Luigi Angeletti, Chef der Gewerkschaft UIL, forderte auf einer Kundgebung in Neapel die Regierung auf, die Rentenpläne „vollständig zurückzunehmen“. Die Argumentation der Regierung sei nicht haltbar. Die Sozialsysteme seien durchaus weiter finanzierbar, wenn „die Beiträge für Unternehmer und Selbständige erhöht werden“. Verhandlungen mit der Regierung lehnte Angeletti ab, solange diese am Entwurf festhält. Mit der Streikbeteiligung zeigten sich die Gewerkschaften sehr zufrieden. Über 80 Prozent der Beschäftigten seien ihrem Aufruf gefolgt. „Wir erhalten aus allen Städten erfreuliche Meldungen, es beteiligen sich mehr, als wir selbst erwartet haben“, sagte Savino Pezzotta, Vorsitzender der Gewerkschaft CISL, am Rande der Demonstration in Rom. Am Vormittag waren alle Geschäfte geschlossen geblieben, die Züge saßen in den Bahnhöfen fest, und über 150 Flugzeuge mussten am Boden bleiben. Selbst die Lufthansa musste 26 Flüge zwischen Italien und Deutschland streichen. In einzelnen Bereichen, wie dem öffentlichen Dienst, der während des gesamten Tages streikte, wurde die Arbeit von fast hundert Prozent der Angestellten niedergelegt. Der Unternehmerverband "Confindustria” behauptete hingegen eine Streikbeteiligung von "höchstens einem Drittel” der Beschäftigten. Allerdings hatten einzelne Unternehmen bereits sehr viel höhere Ausstände eingeräumt. Laut der Unternehmensleitung von FIAT legten 70 Prozent ihrer Angestellten die Arbeit nieder.

Giuglielmo Epifani, Chef der größten Gewerkschaft CGIL, kritisierte die Berichterstattung des staatlichen Fernsehens RAI, das darauf verzichtet hatte, direkt von den Demonstrationen zu berichten. „Warum will die RAI unsere Argumente nicht darstellen? Weil die Regierung Angst vor uns hat“, so Epifani während der Kundgebung in Bologna. Hintergrund der Auseinandersetzungen um die Berichterstattung ist eine Fernsehansprache von Berlusconi zur Rentenreform. Dieser hatte Ende September alle Fernsehkanäle in Italien gleichschalten lassen, um rund zehn Minuten Werbung für seine Rentenpläne zu machen. Die Gewerkschaften müssen sich dagegen weiter auf ihre Mobilisierungskraft verlassen. „Unsere gleichgeschalteten Kanäle sind die Straßen“, stand deshalb auf dem Transparent an der Spitze der Demonstration in Florenz.

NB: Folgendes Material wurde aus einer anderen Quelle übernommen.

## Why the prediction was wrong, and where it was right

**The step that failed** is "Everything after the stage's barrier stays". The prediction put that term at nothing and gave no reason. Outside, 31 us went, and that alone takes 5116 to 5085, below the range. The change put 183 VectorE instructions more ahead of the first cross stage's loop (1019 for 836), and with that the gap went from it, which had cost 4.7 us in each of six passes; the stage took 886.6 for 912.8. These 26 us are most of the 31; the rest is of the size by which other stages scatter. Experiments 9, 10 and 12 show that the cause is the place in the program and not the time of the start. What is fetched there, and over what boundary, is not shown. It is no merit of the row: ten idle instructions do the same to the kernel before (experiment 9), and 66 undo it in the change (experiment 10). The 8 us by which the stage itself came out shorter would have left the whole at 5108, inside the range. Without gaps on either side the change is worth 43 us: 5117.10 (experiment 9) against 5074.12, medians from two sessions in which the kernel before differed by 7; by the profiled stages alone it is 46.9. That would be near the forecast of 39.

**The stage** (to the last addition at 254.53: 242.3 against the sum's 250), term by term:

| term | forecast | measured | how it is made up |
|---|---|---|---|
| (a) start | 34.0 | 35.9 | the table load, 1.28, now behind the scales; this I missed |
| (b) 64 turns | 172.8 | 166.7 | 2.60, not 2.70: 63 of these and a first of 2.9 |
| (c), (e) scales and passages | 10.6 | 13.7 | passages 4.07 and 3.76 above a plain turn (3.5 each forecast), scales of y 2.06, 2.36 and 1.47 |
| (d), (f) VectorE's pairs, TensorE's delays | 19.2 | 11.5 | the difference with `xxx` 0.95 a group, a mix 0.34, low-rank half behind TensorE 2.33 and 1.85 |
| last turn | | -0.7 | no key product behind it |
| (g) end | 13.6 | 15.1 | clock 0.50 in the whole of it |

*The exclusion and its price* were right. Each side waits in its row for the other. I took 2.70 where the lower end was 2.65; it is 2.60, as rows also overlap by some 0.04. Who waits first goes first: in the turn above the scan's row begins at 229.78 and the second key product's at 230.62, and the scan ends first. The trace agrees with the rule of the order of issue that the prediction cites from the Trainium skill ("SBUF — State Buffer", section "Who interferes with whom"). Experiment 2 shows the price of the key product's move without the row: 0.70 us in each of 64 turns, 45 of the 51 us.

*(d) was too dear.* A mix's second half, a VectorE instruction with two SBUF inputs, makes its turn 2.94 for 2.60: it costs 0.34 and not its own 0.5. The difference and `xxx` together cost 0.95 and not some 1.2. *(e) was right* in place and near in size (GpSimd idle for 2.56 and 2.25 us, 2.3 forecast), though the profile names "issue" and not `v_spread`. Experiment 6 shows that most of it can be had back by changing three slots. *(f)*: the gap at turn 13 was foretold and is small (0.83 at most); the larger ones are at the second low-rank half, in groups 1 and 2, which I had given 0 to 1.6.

Unterstützt wurden die Streikenden auch von den sozialen Bewegungen. Francesco Caruso, Sprecher des italienischen „no-global“-Netzwerkes, sagte, die Globalisierungskritiker würden sich überall an den Demonstrationen der Gewerkschaften beteiligen, „um auch die Arbeitslosen und prekär Beschäftigten mit einzubeziehen und eine gemeinsame Front gegen die Regierung zu bilden“. Übereinstimmend kündigten die Vorsitzenden aller drei Gewerkschaftsverbände weitere Kampfmaßnahmen an; sie planen u.a. eine zentrale Massendemonstration. „Wir werden so weitermachen, wenn die Regierung ihre Pläne nicht zurücknimmt. Die Einheit und die Kraft dieses Tages wird sich fortsetzen“, sagte Giuglielmo Epifani in Bologna. Pezzotta betonte: „Die Regierung soll nicht denken, dass wir jetzt aufhören. Wir werden weitere Initiativen starten, in der nächsten Woche wird es einige Überraschung geben.“Bei solchen Ankündigungen verwundert es nicht, dass die italienischen Unternehmer nach Deutschland schielen. Hier gelangte am gleichen Tag der Entwurf der Regierung zur Rentenkürzung zur ersten Lesung in den Bundestag – ohne dass sich Proteste regten. „Ich wünsche mir deutsche Verhältnisse, wo solche Reformen ohne Demonstrationen und Streiks möglich sind“, hatte bereits am Dienstag der Tageszeitung La Repubblica zufolge Antonio Amato, Präsident des italienischen Unternehmerverbandes „Confindustria“, erklärt. Den deutschen Gewerkschaften sollte das zu denken geben.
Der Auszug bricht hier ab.